There are a number of related jiras currently open that could probably all be fixed by implementing something like the checks proposed here:

Unable to render Jira issues macro, execution error.

Unable to render Jira issues macro, execution error.

Unable to render Jira issues macro, execution error.

 

Proposed Change

Change the validation of connector names to use a whitelist of characters in order to ensure that no characters that create issues are allowed and enforce a maximum length for the connector name.

The set of allowed characters should be determined by the fact that the connector name is part of the url in a rest call to update the config or delete the connector, so we should take care
to allow only characters that can be "legally" used within urls - however it turns out that this is not an entirely easy distinction. After looking at a few stackoverflow threads(here, here & here) as well as RfCs 1738, 2396 and 3896 my understanding is the following.

There are some characters that are definitely legal and allowed without any restriction:

 
a-z   A-Z   0-9   .   -   _   ~

 

Then there are reserved characters, these are legal, but can have special meaning depending on which section of the URL they appear in:

; / ? : @ & = + $ ,

 

And last but not least there are a few "unwise" characters:

{   }   |   \   ^   [   ]   `

 

During my work on KAFKA-4930 I found that at least ? from the list of reserved characters also creates issues and leads to connectors that are not accessible anymore after creation, so I'd be hesitant to simply include these in the list of allowed characters without further research into what causes these issues. A good example for one of these creating issues is the ; char. Connect uses jetty internally to serve the rest endpoints. Jetty considers ; to be a special character delimiting two url parameters from each other and stops parsing the url portion at this character. What this means is that you can create a connector with the name "test;test", since during creation you specify the name within the body of the request, but when you try calling the /connectors/test;test/status endpoint jetty will cut at ; - look for a connector named "test" and not find anything.

 

Based on this research and since I don't really see the benefit behind supporting a large number of exotic special characters I propose to limit allowed chars for connetor names to the unreserved characters:

 

a-z   A-Z   0-9   .   -   _   ~

 

New or changed public interfaces

There is no new public interface, however the behavior of the create connector api will change insomuch as some connector names that previously worked will now not be accepted anymore when creating new connectors. This may break deployment scripts for a few people, so we should definitely announce this as a breaking change, not sure if a full deprecation cycle makes sense, but since this will definitely be post 1.0 I guess it might be a good idea.

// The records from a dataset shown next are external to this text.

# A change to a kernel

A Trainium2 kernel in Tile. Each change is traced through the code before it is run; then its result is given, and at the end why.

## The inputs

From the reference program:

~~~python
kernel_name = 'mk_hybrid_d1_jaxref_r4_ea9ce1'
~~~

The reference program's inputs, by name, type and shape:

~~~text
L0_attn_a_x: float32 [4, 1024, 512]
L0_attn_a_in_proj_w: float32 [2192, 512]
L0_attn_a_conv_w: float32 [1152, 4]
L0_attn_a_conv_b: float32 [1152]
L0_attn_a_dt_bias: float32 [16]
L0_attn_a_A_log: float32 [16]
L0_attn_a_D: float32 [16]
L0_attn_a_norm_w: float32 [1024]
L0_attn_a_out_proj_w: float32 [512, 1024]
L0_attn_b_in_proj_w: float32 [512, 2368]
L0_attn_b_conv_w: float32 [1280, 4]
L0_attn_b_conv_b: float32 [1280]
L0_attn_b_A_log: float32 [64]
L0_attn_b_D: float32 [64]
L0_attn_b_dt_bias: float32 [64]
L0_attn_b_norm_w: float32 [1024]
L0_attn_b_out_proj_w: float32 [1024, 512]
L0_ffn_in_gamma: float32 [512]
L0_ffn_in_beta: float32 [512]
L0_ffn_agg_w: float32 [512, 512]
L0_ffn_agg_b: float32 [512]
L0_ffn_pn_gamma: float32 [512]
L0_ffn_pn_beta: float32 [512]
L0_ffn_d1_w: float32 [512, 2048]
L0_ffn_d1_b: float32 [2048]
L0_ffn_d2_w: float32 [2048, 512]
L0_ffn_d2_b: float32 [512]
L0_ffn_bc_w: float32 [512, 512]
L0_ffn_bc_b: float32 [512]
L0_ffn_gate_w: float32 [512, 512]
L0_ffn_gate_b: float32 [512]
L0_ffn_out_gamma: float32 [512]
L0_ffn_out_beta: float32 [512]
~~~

Migration plan and compatibility

Backward compatibility should be given, subject to testing.
Connectors with illegal names that have been deployed previously to the upgrade that incorporates are assumed to continue working (will need to be confirmed once code is available), and probably even changes to the configuration are possible since validators are only applied when creating connectors.

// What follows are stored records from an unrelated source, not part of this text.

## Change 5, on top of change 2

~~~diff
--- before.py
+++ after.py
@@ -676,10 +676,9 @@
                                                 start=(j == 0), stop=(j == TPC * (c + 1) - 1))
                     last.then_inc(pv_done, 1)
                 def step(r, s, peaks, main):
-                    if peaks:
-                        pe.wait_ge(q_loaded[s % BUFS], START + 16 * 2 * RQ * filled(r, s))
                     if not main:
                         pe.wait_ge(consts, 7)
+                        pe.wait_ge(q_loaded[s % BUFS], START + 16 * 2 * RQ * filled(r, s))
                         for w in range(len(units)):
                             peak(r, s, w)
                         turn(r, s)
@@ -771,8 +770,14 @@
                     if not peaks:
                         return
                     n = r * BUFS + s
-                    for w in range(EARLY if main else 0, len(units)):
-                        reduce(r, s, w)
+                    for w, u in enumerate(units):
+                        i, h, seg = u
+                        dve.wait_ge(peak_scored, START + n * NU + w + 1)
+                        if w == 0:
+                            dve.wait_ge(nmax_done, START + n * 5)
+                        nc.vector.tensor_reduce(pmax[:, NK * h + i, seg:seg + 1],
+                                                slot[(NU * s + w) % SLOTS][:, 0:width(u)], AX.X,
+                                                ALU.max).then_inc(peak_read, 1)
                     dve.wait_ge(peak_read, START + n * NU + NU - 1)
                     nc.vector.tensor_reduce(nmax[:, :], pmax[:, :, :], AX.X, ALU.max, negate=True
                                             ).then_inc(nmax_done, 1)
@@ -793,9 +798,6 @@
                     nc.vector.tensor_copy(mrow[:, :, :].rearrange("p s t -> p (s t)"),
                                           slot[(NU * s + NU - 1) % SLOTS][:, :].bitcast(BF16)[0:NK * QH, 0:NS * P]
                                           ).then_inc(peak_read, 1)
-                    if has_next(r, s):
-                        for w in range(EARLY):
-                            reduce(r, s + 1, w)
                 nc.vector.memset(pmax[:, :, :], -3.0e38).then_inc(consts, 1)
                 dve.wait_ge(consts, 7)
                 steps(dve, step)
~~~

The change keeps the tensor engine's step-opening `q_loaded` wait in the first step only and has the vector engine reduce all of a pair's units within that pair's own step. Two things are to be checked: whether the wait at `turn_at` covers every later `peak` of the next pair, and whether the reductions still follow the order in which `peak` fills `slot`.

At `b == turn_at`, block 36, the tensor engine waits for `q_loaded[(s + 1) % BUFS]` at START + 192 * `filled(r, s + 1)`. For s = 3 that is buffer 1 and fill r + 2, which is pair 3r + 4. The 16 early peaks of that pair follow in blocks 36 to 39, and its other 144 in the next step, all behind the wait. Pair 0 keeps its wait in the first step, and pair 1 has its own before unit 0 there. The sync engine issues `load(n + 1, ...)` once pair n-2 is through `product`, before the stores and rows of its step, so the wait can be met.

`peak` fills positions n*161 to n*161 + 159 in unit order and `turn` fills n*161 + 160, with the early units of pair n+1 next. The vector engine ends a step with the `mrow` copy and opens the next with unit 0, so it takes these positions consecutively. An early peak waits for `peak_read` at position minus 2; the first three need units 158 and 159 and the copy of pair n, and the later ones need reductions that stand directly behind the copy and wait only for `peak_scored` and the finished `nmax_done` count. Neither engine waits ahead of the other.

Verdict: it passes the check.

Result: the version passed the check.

The migration path is to undeploy connectors and redeploy them with a legal name. This will not work for all connectors, as mentioned above, some characters cause issues, but these are broken anyway and will need to be removed manually by deleting them from the config topic in Kafka. This situation is no change from the current state.


Rejected alternatives

The obvious alternative is to use a blacklist of characters and reject connector names that contain one of these. However there is a good chance that we would spend a lot of time and jiras slowly refining this list while probably still missing
some extremely exotic characters. Also a case could be made that there is not really a point to using too many special characters in connector names, so I don't think there would be a large benefit to this approach.